PALANGKA RAYA – Pemerintah Provinsi Kalimantan Tengah (Kalteng) semakin menunjukkan komitmennya dalam menjaga lingkungan dengan memperkuat Program Kampung Iklim (ProKlim). Salah satu upaya nyata dilakukan melalui kegiatan Peningkatan Kapasitas ProKlim, yang digelar di Hotel Alltrue, Palangka Raya, pada Kamis, 13 Maret 2025.
Acara ini dihadiri oleh berbagai pemangku kepentingan, termasuk perwakilan kecamatan dari Jekan Raya, Sabangau, Mantangai, Maliku, Dusun Selatan, hingga Tasik Payawan. Kehadiran narasumber dari Kepala Desa Pararapak, Dinas Lingkungan Hidup Kota Palangka Raya, serta Dinas Lingkungan Hidup Kabupaten Kotawaringin Barat semakin memperkaya diskusi mengenai strategi penguatan ProKlim di daerah masing-masing.
Menurut Noor Halim dari Sekretariat Dinas Lingkungan Hidup (DLH) Kalteng, ProKlim bukan sekadar program, tetapi solusi nyata dalam menghadapi perubahan iklim.
“Melalui program ini, masyarakat diajak untuk terlibat langsung dalam upaya mitigasi dan adaptasi perubahan iklim. Kalteng sendiri telah memiliki 193 kampung iklim yang terdaftar dalam Sistem Registri Nasional,” ungkapnya.
Pada tahun ini, DLH Kalteng bekerja sama dengan Yayasan Penabulu dalam mengelola pendanaan RBP REDD+ untuk melakukan studi banding ke 15 desa ProKlim.
Program ini diharapkan dapat meningkatkan kapasitas desa–desa dalam menjalankan upaya perlindungan lingkungan yang lebih efektif.
Kegiatan peningkatan kapasitas ini menghadirkan berbagai materi yang bertujuan untuk memperkuat peran desa dalam pelaksanaan ProKlim.
Melalui acara ini, diharapkan desa–desa yang sudah terdaftar dalam ProKlim dapat menjadi inspirasi bagi desa lainnya untuk lebih aktif dalam menjaga lingkungan.

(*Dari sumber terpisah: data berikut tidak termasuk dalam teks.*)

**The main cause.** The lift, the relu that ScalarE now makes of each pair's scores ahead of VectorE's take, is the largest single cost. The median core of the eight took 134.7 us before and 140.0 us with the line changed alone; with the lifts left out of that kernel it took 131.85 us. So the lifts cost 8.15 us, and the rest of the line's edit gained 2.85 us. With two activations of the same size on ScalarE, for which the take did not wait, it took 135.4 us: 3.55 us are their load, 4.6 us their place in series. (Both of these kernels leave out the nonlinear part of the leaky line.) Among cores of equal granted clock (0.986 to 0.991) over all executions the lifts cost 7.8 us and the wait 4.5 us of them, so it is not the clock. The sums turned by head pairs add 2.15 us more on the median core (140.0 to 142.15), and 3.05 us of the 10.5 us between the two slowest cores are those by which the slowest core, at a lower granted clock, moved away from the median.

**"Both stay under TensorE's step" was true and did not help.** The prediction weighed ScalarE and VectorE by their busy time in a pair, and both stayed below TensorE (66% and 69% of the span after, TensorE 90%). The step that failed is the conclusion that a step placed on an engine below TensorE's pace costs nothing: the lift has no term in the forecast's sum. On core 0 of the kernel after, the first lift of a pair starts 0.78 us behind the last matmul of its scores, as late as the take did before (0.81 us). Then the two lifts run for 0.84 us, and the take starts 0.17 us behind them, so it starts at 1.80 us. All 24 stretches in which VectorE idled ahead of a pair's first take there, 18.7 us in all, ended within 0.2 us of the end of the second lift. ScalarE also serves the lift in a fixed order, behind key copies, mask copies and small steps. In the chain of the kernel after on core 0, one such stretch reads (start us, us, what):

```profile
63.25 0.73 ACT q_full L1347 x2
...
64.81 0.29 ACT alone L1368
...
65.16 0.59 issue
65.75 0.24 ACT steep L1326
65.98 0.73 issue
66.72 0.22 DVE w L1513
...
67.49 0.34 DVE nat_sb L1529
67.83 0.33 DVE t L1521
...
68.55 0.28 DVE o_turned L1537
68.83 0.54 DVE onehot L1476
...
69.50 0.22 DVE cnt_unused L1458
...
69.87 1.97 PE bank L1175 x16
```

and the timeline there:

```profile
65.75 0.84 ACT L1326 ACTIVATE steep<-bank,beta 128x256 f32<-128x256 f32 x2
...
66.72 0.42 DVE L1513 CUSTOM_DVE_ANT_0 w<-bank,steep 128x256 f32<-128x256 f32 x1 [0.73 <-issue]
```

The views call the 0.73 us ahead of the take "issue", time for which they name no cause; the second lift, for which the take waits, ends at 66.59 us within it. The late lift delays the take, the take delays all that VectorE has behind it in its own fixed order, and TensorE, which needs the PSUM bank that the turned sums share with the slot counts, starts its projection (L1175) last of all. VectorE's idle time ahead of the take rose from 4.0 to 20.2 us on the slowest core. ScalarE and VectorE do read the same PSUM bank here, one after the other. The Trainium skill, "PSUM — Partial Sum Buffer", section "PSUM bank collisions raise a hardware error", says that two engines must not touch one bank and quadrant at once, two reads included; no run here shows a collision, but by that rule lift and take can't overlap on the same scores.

“Kami mengapresiasi semua pihak yang telah berkontribusi dalam menyukseskan acara ini. Semoga hasil dari kegiatan ini dapat memberikan manfaat bagi desa–desa dalam mewujudkan lingkungan yang lebih lestari,” tutup Noor Halim.
Acara ini menjadi bagian dari komitmen Kalimantan Tengah dalam mendukung kebijakan nasional terkait perubahan iklim dan diharapkan mampu memperkuat kesadaran masyarakat dalam menjaga kelestarian lingkungan.